Momencik, trwa przetwarzanie danych   loading-animation

#75268

przez (PW) ·
| Do ulubionych
Jako że moje mieszkanie (a właściwie mieszkanie mojej mamy) znajdujące się w PRL-owskim bloku standardem do niedawna przypominało właśnie tamte czasy, postanowiłyśmy je porządnie wyremontować. Doglądać przedsięwzięcia miałam ja.
Najpilniejszą sprawą była łazienka, więc od tego postanowiłyśmy zacząć i zobaczyć co będzie dalej. Koleżanka poleciła mi kuzyna swojej znajomej - według opisów miał być świetnym fachowcem, "specjalistą od łazienek" wręcz, poza tym koleżanka widziała jego dzieło w salonie kosmetycznym owej znajomej - miód malina.
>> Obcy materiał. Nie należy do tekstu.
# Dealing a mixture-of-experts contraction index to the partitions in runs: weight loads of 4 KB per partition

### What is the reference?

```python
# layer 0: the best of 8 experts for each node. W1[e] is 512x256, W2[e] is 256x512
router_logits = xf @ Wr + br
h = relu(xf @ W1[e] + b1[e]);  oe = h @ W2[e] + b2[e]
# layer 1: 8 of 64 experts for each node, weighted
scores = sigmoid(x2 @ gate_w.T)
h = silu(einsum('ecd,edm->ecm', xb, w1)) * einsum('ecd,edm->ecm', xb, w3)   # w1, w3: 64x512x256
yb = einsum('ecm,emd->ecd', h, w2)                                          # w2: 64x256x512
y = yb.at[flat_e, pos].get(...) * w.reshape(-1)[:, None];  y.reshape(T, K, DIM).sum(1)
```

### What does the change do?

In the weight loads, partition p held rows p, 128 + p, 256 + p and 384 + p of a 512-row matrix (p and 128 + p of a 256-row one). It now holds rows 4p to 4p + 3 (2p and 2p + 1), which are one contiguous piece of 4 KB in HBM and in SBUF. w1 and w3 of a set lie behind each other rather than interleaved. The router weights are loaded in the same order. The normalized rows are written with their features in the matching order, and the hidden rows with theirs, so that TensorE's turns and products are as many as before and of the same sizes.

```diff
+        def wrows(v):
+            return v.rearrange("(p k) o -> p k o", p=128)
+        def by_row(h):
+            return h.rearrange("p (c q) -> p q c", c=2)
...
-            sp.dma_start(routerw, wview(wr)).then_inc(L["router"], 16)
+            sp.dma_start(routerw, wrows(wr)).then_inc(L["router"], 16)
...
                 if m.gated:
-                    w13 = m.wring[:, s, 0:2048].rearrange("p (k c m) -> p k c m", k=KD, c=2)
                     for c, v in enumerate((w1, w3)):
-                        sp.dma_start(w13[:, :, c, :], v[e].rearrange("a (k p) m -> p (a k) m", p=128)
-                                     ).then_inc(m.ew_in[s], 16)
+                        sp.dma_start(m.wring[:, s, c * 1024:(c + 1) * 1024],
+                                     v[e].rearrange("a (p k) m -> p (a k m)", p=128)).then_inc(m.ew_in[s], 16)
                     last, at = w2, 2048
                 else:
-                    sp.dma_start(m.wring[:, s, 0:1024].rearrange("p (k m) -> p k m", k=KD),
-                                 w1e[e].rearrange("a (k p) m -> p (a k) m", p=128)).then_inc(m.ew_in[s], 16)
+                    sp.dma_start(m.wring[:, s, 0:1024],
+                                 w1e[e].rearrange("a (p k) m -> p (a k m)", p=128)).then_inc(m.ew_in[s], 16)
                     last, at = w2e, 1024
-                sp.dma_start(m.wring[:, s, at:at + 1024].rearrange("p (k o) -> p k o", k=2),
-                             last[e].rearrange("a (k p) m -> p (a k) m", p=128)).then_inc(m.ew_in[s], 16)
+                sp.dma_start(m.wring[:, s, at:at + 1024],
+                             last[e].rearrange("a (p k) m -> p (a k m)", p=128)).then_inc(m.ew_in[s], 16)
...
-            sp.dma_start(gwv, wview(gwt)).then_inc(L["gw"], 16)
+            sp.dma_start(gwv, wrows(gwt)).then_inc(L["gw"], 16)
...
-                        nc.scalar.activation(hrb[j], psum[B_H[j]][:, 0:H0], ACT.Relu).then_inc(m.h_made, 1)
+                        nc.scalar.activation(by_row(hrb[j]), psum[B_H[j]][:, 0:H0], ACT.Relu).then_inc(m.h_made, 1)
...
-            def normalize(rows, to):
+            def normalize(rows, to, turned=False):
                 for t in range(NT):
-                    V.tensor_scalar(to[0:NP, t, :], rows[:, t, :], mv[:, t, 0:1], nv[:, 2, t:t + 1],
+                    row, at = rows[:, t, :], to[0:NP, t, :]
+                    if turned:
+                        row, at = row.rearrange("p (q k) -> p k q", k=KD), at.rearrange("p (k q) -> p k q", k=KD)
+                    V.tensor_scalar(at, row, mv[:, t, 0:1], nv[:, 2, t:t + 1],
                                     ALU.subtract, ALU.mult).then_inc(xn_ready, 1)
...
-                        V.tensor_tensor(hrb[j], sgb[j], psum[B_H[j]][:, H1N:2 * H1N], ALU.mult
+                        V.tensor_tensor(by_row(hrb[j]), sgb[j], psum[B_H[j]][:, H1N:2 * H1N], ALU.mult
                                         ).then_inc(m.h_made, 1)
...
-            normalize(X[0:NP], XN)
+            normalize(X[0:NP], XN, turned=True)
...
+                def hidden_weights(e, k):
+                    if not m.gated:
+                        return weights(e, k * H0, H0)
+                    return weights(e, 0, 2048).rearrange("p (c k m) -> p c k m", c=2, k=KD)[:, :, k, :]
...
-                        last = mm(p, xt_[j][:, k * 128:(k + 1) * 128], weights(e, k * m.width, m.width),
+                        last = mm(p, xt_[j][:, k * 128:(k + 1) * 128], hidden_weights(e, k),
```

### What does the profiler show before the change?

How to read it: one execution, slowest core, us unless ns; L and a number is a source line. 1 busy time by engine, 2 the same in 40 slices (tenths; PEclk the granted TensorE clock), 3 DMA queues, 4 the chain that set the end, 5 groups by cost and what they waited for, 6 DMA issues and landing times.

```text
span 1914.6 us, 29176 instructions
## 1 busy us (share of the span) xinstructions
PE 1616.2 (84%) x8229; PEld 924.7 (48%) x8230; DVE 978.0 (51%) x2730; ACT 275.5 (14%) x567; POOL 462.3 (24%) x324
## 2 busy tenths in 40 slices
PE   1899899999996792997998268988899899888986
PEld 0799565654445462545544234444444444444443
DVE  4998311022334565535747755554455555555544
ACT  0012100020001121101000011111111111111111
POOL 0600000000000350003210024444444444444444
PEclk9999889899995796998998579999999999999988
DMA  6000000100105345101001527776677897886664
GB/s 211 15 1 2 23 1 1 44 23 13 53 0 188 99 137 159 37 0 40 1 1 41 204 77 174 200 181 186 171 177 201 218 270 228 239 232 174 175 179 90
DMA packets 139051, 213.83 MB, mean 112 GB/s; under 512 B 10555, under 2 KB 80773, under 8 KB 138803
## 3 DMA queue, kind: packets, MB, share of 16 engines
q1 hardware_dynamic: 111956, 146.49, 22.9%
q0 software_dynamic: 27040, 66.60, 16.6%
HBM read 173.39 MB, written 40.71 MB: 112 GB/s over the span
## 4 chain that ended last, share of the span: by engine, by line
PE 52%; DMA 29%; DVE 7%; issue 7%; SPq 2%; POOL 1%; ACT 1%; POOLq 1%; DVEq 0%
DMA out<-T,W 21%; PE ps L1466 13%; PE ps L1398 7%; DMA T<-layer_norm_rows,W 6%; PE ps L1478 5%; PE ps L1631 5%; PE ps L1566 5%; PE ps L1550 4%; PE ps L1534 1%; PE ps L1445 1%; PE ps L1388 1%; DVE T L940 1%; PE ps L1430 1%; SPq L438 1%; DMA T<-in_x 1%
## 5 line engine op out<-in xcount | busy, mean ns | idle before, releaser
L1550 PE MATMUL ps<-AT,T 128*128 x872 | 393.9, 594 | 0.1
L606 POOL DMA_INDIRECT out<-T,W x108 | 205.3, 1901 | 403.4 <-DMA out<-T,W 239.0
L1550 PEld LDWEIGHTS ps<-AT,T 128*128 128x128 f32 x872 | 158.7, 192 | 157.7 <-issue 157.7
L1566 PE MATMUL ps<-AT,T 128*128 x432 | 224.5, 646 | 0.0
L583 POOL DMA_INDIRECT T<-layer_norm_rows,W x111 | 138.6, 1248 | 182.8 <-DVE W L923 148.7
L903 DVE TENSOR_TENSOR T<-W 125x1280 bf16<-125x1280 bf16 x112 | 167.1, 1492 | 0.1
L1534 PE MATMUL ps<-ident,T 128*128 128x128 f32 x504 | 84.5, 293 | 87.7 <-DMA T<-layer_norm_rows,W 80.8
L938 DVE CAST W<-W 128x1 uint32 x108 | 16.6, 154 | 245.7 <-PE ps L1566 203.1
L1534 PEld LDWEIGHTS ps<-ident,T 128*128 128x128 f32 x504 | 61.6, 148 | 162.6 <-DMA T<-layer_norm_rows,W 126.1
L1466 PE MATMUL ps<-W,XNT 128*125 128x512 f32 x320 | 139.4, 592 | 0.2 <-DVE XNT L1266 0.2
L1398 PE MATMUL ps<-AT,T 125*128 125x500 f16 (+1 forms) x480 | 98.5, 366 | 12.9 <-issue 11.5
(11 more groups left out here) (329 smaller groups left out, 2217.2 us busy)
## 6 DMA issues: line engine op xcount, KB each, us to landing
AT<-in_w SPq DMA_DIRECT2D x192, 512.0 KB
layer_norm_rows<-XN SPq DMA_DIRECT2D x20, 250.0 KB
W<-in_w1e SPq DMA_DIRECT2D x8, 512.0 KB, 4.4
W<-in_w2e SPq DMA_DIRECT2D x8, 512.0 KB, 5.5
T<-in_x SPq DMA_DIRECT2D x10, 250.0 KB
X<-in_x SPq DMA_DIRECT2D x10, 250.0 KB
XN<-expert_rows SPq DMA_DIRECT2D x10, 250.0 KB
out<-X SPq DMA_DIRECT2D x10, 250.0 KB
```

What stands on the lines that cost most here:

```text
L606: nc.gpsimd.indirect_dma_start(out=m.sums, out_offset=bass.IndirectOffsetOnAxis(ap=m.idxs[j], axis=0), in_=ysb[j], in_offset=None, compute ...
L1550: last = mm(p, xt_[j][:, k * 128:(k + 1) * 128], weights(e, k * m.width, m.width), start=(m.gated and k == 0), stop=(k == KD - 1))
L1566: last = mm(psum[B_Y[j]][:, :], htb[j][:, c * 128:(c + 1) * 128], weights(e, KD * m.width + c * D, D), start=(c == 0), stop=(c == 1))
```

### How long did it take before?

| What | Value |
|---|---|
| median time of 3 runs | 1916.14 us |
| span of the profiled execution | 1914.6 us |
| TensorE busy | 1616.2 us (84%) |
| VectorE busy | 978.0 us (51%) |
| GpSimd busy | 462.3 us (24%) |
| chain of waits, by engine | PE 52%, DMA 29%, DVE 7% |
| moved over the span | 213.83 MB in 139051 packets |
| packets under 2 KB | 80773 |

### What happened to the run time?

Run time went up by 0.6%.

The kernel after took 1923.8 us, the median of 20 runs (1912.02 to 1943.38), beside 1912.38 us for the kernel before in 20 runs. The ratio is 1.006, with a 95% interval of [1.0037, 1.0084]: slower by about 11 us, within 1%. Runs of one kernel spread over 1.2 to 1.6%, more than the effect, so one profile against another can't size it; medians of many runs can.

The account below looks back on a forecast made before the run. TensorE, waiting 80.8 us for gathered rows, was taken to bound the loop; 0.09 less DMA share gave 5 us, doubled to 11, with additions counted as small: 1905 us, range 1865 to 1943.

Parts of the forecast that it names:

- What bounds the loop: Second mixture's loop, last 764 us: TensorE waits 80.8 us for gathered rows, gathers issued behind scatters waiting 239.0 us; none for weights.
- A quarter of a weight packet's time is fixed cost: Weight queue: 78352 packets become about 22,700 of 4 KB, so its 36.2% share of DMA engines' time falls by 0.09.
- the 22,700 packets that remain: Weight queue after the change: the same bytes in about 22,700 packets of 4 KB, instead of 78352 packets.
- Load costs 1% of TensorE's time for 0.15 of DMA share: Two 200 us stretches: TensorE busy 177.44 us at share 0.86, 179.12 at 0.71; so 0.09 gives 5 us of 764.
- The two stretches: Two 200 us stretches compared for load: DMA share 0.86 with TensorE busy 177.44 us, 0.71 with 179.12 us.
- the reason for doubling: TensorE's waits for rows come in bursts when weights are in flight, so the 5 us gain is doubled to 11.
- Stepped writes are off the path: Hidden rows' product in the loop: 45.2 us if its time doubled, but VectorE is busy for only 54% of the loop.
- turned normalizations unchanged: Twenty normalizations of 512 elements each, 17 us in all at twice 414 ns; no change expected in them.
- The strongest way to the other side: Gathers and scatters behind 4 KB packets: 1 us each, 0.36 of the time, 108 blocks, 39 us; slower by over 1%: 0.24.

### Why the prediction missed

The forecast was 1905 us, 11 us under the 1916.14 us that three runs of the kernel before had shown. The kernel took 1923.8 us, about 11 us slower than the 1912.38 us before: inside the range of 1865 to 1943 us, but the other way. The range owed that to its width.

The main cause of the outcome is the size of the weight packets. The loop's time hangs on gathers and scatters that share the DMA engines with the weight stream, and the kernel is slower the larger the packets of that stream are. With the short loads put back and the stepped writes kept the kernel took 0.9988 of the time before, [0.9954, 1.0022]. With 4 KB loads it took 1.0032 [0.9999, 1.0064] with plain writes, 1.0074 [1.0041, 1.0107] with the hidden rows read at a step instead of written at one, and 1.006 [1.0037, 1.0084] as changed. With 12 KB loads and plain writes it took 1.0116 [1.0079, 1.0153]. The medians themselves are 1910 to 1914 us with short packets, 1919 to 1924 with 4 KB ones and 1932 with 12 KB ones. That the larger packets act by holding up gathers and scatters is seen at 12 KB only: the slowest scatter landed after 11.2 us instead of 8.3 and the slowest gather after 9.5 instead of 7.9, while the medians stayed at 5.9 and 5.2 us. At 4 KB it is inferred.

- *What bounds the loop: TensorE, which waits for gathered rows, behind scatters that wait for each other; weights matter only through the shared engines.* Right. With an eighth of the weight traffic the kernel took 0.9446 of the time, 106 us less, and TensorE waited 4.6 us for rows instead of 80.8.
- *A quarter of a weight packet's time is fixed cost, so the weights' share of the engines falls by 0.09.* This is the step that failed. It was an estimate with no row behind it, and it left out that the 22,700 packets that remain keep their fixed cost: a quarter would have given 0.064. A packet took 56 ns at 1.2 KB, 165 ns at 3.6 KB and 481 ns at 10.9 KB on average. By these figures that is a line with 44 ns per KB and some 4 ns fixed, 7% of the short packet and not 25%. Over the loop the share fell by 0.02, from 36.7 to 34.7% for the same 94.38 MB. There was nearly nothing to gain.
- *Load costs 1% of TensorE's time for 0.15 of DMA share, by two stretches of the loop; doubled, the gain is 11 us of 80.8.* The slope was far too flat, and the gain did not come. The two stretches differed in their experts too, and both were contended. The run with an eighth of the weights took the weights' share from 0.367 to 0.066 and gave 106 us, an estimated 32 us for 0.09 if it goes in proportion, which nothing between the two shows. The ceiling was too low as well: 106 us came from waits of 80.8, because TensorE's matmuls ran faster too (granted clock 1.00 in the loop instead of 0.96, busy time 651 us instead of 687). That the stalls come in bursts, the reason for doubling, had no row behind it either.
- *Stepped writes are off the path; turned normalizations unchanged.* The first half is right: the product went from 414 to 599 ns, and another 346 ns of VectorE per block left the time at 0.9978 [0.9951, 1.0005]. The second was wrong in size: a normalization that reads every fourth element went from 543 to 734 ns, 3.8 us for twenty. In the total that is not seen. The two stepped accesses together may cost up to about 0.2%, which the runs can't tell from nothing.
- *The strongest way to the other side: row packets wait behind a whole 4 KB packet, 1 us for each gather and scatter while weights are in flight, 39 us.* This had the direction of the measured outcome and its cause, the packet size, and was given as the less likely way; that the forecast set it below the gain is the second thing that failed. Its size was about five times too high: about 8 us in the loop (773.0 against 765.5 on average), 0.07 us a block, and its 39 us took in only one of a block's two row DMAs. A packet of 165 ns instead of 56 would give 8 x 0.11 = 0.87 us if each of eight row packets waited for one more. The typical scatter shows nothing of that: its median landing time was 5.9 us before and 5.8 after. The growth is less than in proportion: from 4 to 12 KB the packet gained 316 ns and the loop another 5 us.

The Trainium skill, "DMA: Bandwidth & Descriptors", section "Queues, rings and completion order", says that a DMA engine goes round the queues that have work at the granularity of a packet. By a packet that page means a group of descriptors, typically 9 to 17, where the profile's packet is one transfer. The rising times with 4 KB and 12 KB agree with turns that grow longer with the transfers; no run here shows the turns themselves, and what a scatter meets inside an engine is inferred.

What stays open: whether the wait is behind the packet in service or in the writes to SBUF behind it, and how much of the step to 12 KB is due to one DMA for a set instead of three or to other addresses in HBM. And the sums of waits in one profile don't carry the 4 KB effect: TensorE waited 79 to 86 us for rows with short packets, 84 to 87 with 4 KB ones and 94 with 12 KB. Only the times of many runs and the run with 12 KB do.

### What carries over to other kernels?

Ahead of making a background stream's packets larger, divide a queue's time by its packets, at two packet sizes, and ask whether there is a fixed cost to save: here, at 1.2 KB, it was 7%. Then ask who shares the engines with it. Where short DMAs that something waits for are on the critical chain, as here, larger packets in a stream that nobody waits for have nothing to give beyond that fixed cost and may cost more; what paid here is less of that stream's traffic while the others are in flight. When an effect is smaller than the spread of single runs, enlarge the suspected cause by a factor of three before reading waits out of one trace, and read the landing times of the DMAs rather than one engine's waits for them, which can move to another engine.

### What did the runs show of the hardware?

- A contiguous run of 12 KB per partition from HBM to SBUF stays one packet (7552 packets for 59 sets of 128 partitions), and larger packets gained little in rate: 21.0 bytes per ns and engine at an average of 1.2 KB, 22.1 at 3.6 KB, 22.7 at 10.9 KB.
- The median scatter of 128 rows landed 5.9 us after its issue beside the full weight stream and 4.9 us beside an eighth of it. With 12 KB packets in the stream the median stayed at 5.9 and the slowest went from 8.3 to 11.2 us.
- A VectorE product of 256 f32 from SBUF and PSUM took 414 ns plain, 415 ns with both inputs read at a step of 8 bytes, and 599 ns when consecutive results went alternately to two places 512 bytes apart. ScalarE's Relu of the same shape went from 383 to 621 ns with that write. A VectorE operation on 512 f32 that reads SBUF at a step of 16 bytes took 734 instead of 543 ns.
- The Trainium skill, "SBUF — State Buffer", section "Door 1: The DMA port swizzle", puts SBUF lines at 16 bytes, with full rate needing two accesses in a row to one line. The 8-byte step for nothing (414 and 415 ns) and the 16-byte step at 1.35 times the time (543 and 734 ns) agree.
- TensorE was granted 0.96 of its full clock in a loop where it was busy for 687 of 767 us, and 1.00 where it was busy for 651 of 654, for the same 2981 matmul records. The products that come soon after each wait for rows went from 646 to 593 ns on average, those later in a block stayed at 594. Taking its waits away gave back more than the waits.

"Fachowiec" - D. przyszedł na oględziny, dogadaliśmy się, spisaliśmy umowę "na kolanie", pobrał zaliczkę, przyniósł sprzęt - masę narzędzi, odkurzacz i takie tam. Zrobiliśmy wielkie zakupy w Castoramie. Na początku szło z górki - razem z pomocnikiem (który swoją drogą wyglądał na lekko niedorozwiniętego alkoholika, ale postanowiłam dać mu szansę), żwawo zabrali się do kucia starych płytek i rozbierania starej instalacji.

D. odmówił skuwania posadzki, bo stwierdził, że znajduje się pod nią... azbest. No cóż. Nową instalację poprowadził po starej posadzce, którą zalał wylewką. Miało być idealnie równo pod płytki - nie było, a podłoga w łazience była o dobre kilka centymetrów wyżej niż reszta mieszkania.

Co do toalety, kupiliśmy zestaw podtynkowy. Geniusz nie potrafił go zamontować - próbował przekonać mnie, że musi to zrobić w sposób, dzięki któremu muszla kończyłaby się dokładnie na środku łazienki, a półka nad nią miałaby z 20 cm szerokości. Kazałam mu wymyślić coś innego. Głowił się, aż poprzycinał kolanko od odpływu i udało się cofnąć instalację o kilka centymetrów.

W międzyczasie zaczął mu się kończyć zapał do pracy (mimo - a może właśnie dlatego - że otrzymał kolejną zaliczkę w wysokości kilkuset złotych). Przestał się pojawiać - na początku wymówką była choroba jego dziewczyny (rak - podobno to prawda), co też było pretekstem do poproszenia o zaliczkę większą niż w umowie. Potem miał grypę.

Postępów w pracy rzecz jasna nie było. Nie miałam się jak umyć przez dwa tygodnie. Owszem, wiedziałam, że będzie ciężko i że przez jakiś czas będę musiała obmywać się w miednicy/jeździć do koleżanki na drugi koniec miasta, ale to chyba oczywiste, że takie rzeczy robi się tak szybko jak to możliwe, a paniczowi nie chciało się podejść, mimo że mieszka 5 minut spacerem od mojego mieszkania.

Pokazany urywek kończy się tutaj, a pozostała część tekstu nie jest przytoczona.